Contents
- Crisis communication plans
- Purpose and Placement within the ICT Risk Management Framework
- Scope and Applicability
- Mandatory Components of Crisis Communication Plans
- Communication Procedures
- Alignment with the ICT Business Continuity Policy (Article 24 RTS RMF)
- Testing of Crisis Communication Plans
- Governance and Responsibilities
- Documentation and Audit Requirements
- Article 14 (1) DORA
- Article 11 (2)(e), (6)(b) and (7) DORA
- Article 24 RTS RMF
Crisis communication plans
Purpose and Placement within the ICT Risk Management Framework
Crisis communication plans constitute a mandatory component of the ICT risk management framework under Article 6(1) DORA. They operationalise the communication strategy that must ensure:
- Responsible disclosure of serious ICT-related incidents or vulnerabilities
- Timely, accurate, and secure information flows during ICT disruptions
- Regulatory notification under Article 19 DORA
- Coordinated internal and external communication aligned with the ICT BCP and ICT response and recovery plans
Crisis communication is therefore a functional bridge linking incident detection (Article 10), response (Article 11), continuity (Article 12), and supervisory reporting (Article 19).
Scope and Applicability
Crisis communication plans must cover:
- Internal staff, including ICT, business continuity, incident response, crisis management, and senior management
- External stakeholders, including customers, counterparties, financial institutions, payment/clearing/settlement partners
- The public, where responsible disclosure obligations arise
- Competent authorities, under Article 19 incident reporting
- ICT third-party service providers, where their failures or dependencies affect critical or important functions
The plans apply across all ICT systems and services that could generate a serious ICT-related incident or materially affect the continuity of critical or important functions.

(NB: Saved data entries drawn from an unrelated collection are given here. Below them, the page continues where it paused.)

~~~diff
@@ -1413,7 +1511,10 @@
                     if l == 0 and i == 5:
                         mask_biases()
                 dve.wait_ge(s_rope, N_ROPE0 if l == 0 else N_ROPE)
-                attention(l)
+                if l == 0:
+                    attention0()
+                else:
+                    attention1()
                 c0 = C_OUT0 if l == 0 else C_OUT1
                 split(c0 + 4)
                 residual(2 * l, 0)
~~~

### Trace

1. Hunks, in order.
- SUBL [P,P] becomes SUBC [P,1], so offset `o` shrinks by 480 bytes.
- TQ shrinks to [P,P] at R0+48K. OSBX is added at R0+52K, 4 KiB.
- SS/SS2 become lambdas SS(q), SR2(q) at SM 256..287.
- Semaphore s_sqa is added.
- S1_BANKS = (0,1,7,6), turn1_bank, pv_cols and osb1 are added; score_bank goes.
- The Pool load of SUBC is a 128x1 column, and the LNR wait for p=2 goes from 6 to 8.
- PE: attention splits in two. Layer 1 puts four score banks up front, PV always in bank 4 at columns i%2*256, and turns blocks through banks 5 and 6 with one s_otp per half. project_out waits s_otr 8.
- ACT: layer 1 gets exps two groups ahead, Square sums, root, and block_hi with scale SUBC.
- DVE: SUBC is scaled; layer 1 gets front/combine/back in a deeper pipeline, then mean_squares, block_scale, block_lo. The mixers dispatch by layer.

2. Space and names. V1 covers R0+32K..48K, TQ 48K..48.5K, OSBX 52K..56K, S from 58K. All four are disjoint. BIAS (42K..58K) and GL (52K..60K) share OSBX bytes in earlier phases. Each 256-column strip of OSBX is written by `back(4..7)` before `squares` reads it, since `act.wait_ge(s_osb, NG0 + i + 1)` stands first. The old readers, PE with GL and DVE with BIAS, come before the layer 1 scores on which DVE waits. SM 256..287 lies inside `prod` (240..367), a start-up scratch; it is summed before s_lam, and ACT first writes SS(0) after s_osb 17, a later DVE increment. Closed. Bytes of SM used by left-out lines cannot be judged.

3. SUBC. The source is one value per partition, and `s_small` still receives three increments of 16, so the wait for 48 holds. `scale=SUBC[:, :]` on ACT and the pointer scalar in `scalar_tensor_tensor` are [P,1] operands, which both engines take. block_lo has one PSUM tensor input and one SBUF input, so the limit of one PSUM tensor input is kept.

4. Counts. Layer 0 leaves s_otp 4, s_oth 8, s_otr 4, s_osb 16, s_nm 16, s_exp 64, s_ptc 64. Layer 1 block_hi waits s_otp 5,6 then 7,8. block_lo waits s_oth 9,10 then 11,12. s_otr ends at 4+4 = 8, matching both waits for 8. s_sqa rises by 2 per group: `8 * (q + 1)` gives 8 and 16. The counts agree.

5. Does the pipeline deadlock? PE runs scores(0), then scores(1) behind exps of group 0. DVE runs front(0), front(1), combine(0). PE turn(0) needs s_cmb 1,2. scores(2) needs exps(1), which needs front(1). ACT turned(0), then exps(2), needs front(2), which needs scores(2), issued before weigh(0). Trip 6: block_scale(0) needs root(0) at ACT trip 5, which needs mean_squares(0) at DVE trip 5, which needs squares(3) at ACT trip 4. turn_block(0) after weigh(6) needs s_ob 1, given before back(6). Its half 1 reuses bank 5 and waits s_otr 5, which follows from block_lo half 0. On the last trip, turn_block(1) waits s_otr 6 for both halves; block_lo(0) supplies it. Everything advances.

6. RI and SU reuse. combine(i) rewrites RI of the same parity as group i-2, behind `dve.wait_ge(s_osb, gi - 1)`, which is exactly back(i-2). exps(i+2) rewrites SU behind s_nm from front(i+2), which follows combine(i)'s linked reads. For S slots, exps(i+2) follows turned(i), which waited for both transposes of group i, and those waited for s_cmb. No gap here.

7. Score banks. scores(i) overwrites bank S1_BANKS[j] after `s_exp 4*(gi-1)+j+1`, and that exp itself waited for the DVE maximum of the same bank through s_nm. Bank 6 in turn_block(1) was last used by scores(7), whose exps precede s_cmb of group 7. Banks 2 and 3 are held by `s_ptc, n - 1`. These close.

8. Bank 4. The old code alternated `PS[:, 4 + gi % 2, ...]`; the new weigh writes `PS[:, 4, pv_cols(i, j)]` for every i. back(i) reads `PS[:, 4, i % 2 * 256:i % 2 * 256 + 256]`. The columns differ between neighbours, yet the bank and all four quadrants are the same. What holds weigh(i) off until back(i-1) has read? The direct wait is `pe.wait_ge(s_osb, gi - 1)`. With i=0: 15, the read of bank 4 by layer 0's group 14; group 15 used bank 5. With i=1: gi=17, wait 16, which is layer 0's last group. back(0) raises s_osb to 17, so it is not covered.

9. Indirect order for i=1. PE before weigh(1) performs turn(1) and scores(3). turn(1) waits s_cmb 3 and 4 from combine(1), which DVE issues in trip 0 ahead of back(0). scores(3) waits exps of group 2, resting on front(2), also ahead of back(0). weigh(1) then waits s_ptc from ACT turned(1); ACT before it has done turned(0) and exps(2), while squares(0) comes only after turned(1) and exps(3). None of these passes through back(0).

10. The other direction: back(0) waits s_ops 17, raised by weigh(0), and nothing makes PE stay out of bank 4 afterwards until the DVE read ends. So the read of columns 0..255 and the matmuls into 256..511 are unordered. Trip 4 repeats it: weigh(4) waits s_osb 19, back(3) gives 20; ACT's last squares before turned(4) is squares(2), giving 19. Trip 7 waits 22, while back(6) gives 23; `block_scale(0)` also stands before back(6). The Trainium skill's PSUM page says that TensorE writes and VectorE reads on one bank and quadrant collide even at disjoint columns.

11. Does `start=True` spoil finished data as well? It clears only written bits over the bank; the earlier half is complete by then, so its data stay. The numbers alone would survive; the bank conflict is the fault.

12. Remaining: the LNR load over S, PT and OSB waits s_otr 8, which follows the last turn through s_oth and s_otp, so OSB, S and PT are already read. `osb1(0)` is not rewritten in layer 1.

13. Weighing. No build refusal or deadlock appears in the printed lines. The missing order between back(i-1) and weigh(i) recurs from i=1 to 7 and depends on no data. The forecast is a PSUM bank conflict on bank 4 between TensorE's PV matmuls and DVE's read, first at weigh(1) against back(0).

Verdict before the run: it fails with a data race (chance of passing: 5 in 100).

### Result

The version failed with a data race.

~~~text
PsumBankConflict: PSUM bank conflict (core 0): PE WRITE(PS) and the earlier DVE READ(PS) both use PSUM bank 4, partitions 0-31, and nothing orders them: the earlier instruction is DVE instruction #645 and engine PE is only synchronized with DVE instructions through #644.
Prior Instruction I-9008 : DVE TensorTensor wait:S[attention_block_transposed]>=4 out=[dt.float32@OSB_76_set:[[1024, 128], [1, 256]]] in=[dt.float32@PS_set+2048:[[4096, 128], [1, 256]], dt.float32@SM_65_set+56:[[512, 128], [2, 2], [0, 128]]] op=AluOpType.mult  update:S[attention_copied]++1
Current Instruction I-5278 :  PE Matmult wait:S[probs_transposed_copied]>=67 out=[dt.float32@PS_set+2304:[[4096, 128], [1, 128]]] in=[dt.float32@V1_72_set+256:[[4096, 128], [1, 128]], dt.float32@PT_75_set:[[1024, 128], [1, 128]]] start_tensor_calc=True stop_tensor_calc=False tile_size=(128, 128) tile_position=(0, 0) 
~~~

Mandatory Components of Crisis Communication Plans
Responsible Disclosure Requirements (Art. 14(1) DORA)
Crisis communication plans must enable:
- Responsible disclosure of serious ICT-related incidents or vulnerabilities
- Assessment of when disclosure becomes required
- Identification of affected customer segments and counterparties
- Templates and approval processes for customer and public statements
- Coordination with legal, compliance, data protection, and supervisory reporting functions
- Measures to avoid creating additional security risks or premature disclosures that hinder containment
Integration with ICT Response and Recovery (Art. 11(2)(e) DORA)
Plans must specify:
- How communication aligns with the activation of ICT response and recovery arrangements
- How updated situation reports reach all internal roles (technical teams, management, business lines)
- Communication channels available during disruptions (out-of-band communication)
- Escalation steps in line with the entity’s governance model
- How communication supports containment measures and recovery activities
Crisis Management Function (Art. 11(7) DORA)
For financial entities other than microenterprises, plans must be supported by a crisis management function responsible for:
- Coordinating internal and external crisis communication
- Authorising external disclosures
- Defining communication workflows during activation of ICT BCP or ICT response/recovery plans
- Ensuring communication coherence across ICT, business continuity, legal, compliance, and senior management
The crisis management function must be clearly defined in terms of structure, authority, and escalation mandates.
Communication Procedures
Crisis communication plans must contain:
Activation and Deactivation Criteria
Aligned with Article 24(1)(a)(iv) RTS RMF:
- Conditions under which crisis communication is triggered
- Thresholds linked to ICT incident classification (Article 10)
- Criteria for partial vs. full activation
- Deactivation steps once stability, recovery targets, or supervisory closure are reached
Communication Channels and Tools
Plans must define:
- Primary and backup channels (email, SMS, secure messaging, hotlines, intranet, crisis portals)
- Out-of-band communication in case of main channel compromise
- Sender authentication procedures
- Security measures to prevent leakage, misinformation or unauthorised access
Stakeholder-Specific Communication Procedures
Procedures must be tailored for:
- Internal staff (operational, crisis teams, management)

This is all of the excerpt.